Visualizations of copy number variants of patients IIa and IIIa

CoNIFER visualizations of a heterozygous deletion in the TTN in patient IIa (A) and a homozygous deletion in the SGCD in patient IIIa (B) accompanied with corresponding regions visualized with Integrative Genomics Viewer (IGV). In CoNIFER visualizations, the red line corresponds to the read depths for sample with deletion and black lines correspond to control samples. In the IGV visualization, the first row shows the sample with deletion and the second row shows a control sample without deletion.

Figure 2

Pedigree of patients IIa and IIb

Segregation of the TTN Iberian tibial muscular dystrophy variant, p.(Lys35963Asnfs*), and deletion in the TTN (exons 34–41) in the family of patients IIa and IIb. The affected brothers IIa and IIb (black squares) are compound heterozygous for the variants. Their healthy parents and siblings are heterozygous for only one of the variants. Genetic findings are described using the reference transcript NM_001267550.1 for TTN.

Patients IIIa and IIIb, with a severe limb-girdle muscular dystrophy (LGMD) phenotype, are the daughters of first-cousin parents.

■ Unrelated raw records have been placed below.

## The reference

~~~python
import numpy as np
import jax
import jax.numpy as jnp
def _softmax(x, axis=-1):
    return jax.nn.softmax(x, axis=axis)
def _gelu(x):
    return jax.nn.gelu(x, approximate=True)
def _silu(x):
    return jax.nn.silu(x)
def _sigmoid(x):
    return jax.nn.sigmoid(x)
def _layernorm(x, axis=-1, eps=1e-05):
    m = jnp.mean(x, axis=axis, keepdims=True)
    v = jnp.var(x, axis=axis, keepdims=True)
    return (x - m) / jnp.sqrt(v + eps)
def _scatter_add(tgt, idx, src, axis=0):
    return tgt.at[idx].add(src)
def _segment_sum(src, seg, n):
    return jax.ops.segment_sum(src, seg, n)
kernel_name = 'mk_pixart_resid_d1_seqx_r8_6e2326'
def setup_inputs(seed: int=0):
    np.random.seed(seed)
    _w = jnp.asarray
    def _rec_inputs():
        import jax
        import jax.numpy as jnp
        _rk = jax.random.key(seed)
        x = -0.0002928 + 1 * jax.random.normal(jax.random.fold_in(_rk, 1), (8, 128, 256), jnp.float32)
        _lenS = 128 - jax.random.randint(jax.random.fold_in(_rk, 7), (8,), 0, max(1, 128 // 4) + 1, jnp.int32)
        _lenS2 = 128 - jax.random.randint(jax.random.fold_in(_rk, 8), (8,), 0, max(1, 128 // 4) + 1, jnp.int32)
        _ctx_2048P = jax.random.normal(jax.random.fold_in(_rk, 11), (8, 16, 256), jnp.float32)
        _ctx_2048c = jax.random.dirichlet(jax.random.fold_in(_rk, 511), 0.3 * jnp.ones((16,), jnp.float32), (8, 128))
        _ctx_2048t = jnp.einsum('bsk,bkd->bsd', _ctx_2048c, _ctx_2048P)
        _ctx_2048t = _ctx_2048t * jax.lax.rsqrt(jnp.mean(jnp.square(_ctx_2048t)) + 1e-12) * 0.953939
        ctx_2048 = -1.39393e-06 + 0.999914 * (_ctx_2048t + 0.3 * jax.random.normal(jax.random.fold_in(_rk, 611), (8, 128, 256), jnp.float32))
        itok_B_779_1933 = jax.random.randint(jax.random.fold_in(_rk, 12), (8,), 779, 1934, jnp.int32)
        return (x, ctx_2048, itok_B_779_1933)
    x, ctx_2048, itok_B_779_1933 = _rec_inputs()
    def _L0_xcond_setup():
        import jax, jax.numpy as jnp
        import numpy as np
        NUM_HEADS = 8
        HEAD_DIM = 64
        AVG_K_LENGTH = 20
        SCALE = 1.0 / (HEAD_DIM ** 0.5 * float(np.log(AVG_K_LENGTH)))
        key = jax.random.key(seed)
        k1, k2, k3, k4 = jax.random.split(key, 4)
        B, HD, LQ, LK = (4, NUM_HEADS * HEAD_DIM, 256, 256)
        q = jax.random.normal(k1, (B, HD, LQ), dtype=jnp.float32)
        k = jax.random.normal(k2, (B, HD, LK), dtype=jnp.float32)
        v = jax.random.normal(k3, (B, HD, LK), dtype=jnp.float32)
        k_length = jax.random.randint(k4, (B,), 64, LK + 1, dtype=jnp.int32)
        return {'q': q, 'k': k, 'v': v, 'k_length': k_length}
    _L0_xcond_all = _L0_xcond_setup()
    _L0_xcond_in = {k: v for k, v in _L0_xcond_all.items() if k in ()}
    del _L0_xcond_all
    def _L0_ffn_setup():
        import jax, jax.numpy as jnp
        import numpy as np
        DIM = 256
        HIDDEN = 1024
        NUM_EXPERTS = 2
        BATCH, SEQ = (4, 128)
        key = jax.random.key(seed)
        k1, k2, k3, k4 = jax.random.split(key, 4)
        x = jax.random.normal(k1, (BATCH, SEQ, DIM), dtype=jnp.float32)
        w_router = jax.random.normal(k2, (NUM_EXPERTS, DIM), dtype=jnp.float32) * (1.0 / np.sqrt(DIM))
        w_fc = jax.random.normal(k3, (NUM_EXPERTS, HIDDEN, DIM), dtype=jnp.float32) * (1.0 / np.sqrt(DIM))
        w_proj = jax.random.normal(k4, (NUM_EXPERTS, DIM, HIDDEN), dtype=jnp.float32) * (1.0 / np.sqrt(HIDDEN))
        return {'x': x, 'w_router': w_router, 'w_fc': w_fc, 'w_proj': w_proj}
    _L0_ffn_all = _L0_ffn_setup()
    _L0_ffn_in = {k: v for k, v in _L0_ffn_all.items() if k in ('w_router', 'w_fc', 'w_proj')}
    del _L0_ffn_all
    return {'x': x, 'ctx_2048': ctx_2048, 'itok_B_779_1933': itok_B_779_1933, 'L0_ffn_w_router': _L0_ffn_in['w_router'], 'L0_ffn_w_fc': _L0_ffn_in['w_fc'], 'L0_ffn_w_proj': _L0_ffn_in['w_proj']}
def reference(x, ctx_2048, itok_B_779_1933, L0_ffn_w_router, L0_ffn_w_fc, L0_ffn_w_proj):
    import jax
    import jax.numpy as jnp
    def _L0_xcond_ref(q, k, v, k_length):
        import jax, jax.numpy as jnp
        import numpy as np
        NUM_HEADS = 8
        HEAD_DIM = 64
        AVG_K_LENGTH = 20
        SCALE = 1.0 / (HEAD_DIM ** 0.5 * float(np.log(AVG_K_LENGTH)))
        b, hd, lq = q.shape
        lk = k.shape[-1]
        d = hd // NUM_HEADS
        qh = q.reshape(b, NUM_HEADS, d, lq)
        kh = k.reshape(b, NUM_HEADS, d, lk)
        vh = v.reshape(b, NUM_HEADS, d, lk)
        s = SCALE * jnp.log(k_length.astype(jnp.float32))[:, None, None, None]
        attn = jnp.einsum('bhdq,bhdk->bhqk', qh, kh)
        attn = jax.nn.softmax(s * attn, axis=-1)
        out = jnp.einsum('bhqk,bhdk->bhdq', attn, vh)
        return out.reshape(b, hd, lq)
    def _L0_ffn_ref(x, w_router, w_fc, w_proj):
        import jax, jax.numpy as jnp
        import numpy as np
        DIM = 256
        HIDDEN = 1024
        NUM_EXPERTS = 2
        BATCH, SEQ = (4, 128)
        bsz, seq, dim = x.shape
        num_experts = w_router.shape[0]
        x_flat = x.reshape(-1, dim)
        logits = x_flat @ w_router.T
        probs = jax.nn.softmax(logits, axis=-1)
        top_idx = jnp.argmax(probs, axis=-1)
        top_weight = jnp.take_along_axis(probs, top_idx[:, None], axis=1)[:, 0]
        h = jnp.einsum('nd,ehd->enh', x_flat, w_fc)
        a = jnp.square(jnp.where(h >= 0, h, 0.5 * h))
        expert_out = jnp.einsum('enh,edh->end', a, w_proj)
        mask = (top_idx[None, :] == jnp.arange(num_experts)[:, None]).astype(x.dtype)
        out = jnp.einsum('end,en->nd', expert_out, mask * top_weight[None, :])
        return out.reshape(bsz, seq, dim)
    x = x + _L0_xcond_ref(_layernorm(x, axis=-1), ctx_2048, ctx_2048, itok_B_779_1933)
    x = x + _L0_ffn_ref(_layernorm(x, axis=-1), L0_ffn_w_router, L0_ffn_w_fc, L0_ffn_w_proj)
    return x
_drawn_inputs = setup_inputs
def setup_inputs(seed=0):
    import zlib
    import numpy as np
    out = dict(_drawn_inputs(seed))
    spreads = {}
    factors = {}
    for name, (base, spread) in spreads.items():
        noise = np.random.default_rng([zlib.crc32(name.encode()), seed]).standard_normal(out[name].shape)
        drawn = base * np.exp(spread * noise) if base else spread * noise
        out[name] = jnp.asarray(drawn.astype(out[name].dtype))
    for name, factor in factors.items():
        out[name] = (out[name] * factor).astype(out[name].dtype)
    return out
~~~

Sanger sequencing of candidate genes (CAPN3 and ANO5), MyoCap, and whole-exome sequencing had been performed without identifying the causative variant. All the CNV detection programs identified a homozygous deletion in the SGCD gene (exons 1–5) (figure 1B).

Patient IV is the child of consanguineous parents, and he has been suffering from lower limb muscular weakness in the lower limbs since the age of 7. Deletions and duplications in the DMD gene had been excluded. Immunochemistry showed normal staining for dystrophin as well as for the sarcoglycans. A homozygous deletion in CAPN3 (exons 2–8) was detected.

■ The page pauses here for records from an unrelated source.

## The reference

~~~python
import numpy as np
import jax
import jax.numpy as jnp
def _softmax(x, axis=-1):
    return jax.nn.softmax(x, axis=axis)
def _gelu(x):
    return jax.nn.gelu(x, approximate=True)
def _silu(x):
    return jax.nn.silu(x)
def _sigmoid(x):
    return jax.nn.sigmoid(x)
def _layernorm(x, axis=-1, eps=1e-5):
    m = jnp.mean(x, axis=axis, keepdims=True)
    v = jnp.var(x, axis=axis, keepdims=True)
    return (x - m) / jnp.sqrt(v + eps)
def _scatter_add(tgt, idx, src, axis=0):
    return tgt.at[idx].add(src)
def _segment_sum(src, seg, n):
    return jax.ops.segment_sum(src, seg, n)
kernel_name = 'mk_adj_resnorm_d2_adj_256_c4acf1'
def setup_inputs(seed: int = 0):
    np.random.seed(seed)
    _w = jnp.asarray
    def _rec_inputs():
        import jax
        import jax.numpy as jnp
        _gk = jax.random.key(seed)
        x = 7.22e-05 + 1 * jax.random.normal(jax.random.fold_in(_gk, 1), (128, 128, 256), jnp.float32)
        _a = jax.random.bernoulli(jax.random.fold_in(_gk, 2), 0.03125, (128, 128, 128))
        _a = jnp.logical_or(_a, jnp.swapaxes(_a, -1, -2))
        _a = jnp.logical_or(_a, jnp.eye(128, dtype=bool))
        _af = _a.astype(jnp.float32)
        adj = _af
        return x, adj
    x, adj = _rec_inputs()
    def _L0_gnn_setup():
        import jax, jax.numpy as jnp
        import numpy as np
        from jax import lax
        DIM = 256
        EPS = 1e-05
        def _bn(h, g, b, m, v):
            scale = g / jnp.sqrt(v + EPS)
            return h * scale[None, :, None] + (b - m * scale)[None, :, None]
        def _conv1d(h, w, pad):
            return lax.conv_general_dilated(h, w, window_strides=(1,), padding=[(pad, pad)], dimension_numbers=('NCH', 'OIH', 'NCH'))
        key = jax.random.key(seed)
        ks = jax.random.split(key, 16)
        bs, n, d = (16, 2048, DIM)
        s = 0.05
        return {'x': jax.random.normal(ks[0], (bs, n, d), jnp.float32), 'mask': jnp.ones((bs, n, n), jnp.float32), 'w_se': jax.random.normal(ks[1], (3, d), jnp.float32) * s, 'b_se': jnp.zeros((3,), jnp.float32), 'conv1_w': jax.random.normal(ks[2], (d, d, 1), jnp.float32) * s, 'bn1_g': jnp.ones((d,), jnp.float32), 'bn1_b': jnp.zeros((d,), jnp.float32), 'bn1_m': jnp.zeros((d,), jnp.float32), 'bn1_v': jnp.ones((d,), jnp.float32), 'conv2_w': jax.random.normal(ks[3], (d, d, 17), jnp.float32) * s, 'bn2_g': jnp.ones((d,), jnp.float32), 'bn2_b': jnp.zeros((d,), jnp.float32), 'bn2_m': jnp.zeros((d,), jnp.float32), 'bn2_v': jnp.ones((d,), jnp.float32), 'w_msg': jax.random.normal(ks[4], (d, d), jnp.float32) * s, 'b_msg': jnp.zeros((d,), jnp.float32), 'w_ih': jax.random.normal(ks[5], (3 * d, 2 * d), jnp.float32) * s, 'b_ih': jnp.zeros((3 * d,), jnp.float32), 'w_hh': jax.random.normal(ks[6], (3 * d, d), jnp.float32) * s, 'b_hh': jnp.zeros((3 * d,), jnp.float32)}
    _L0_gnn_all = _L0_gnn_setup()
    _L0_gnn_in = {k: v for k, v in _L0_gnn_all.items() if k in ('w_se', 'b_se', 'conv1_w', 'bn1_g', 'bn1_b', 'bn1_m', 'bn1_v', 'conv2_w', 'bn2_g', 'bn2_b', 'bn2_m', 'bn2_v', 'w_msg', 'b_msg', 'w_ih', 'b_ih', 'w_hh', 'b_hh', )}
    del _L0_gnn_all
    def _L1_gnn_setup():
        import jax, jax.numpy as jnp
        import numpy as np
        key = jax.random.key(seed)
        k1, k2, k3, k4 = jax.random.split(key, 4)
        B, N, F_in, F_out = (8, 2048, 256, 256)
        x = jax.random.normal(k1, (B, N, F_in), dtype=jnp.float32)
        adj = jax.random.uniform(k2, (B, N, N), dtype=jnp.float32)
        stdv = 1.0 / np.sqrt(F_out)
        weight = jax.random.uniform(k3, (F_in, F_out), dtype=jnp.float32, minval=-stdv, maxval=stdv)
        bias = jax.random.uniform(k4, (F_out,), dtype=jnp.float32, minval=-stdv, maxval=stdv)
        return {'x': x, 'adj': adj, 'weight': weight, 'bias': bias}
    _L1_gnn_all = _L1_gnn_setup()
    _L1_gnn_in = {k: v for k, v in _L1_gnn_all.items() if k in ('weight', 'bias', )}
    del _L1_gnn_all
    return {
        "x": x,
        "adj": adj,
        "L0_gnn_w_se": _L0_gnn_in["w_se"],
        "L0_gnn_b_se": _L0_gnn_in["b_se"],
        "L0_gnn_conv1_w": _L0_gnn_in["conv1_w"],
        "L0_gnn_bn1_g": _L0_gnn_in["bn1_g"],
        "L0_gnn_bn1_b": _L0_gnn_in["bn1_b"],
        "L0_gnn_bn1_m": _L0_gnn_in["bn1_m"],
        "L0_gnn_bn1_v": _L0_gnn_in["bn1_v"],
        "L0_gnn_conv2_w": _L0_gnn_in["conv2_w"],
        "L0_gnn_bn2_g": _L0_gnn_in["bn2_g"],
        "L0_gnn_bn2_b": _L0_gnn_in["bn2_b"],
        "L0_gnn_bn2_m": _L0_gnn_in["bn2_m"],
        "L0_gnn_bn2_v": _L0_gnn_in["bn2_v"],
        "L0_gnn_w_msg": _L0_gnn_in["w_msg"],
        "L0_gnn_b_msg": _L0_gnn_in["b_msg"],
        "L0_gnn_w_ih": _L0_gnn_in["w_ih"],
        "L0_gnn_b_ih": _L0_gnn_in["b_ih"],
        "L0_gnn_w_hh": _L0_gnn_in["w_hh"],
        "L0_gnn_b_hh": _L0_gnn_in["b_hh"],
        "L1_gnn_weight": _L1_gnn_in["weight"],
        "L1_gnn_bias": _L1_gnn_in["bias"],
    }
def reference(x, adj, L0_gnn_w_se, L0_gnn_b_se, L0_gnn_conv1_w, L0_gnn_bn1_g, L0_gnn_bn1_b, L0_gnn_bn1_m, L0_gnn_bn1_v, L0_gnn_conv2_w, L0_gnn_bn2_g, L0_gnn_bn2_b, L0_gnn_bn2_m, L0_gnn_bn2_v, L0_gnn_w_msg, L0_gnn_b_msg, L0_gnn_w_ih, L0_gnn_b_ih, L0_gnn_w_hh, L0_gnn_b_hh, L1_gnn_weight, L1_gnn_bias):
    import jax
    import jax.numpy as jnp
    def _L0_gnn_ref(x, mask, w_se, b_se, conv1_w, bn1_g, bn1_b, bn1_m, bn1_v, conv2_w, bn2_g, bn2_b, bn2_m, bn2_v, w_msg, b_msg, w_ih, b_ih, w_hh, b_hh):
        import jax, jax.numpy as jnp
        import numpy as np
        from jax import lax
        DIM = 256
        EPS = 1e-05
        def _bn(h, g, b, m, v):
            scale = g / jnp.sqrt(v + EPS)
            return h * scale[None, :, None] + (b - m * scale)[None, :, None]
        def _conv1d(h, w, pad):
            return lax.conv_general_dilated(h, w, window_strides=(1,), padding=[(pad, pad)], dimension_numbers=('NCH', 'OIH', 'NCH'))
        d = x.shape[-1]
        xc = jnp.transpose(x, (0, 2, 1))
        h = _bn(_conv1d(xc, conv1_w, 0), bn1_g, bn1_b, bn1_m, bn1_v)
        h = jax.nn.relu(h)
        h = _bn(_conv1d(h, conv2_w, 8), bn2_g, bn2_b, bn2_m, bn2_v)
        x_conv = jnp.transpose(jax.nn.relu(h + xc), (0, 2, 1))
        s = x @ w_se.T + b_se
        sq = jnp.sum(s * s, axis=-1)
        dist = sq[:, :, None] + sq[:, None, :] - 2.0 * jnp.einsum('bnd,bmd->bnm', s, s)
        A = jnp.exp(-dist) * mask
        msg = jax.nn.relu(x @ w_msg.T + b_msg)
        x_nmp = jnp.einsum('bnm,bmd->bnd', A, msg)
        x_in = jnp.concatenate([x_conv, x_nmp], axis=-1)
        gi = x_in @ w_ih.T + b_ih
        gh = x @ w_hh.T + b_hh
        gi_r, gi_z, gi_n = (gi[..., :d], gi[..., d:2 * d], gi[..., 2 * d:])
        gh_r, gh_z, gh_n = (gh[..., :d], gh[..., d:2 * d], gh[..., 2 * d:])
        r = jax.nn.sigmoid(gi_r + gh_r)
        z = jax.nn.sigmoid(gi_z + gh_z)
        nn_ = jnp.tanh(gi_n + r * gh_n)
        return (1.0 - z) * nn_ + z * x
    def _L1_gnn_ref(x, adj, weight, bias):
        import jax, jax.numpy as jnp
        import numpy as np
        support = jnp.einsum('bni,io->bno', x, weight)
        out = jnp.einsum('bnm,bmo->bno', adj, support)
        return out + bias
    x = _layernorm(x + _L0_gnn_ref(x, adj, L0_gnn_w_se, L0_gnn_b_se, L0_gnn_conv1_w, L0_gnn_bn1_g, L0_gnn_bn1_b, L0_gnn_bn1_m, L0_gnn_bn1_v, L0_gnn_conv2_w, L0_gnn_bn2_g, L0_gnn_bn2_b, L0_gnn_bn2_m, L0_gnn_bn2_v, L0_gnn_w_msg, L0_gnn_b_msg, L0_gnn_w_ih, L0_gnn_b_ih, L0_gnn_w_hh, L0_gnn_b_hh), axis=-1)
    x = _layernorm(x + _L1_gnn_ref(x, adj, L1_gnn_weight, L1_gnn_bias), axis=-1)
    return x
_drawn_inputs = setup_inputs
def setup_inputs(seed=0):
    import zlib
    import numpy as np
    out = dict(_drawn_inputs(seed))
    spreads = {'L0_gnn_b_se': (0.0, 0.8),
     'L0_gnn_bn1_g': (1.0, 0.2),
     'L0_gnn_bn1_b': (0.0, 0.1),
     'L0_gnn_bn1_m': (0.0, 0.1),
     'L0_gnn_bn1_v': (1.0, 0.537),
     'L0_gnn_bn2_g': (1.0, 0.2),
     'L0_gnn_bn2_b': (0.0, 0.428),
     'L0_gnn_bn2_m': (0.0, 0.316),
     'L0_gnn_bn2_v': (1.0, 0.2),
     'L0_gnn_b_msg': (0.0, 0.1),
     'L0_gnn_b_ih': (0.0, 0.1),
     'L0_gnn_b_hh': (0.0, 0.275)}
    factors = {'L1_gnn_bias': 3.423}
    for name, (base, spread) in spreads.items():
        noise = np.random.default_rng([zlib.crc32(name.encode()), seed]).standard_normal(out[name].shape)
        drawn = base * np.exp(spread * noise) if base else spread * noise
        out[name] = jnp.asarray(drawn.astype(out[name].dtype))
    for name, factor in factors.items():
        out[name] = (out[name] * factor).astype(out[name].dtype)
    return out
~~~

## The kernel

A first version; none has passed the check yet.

In 2 males with an LGMD-like phenotype (patients V and VI), we found previously reported DMD deletions explaining the observed proximal muscular weakness. Both patients have in-frame deletions (exons 45–55 and exons 45–48) causing BMD.[11]

Patient VII with a Duchenne phenotype was also included in our screening. As expected, a previously reported out-of-frame DMD deletion (exons 42–43) was identified.[11]

DISCUSSION

Genomes are usually analyzed for SNVs and indels, but studies of CNVs are often underrepresented. CNVs in muscle diseases have previously been studied with complementary methods like targeted aCGH, which still remains the gold standard technique for CNV detection.[4,5] Here, we show that combining analysis of all different mutation types enables integration of results and identifies the final cause of the disease in several cases. Complex effects like compound heterozygosity in patients IIa and IIb and compound genetic disease arising from variants of different genes in patient I can be unraveled. It has been suggested that the number of patients with a combination of 2 or more genetic diseases is probably underestimated.[12] The phenotypic complexity in these patients may erroneously be interpreted as a new genetic disease with unidentified genetic defect or as a phenotypic expansion for a single disease.[12] The proximal phenotype seen in patient I is mainly due to BMD, as the typical anterior lower-leg muscle lesions of the FINmaj TTN mutation may develop only after age 60. However, the identification of multilocus genomic variants is crucial for a proper genetic counseling in the family.

The combination of 4 analysis tools aided us to identify already known and previously unknown CNVs. CNVs can explain some of the missing heritability and undiagnosed cases in skeletal muscle disorders. An NGS-based strategy for CNV detection will be of great value for increasing the diagnostic yield in patients affected by mendelian muscle diseases. Current technology does not adequately capture repeat expansion diseases such as myotonic dystrophy or diseases related to other repetitive elements. Long-read sequencing technologies may further help the identification and mapping of CNVs as well as of repeat expansions. However, the clinical interpretation of CNVs remains challenging, in particular for CNVs identified in genes without previously reported disease causing deletions or duplications. The inclusion of CNV data in public databases, e.g., ExAC, could help in pathogenicity assessment of CNVs.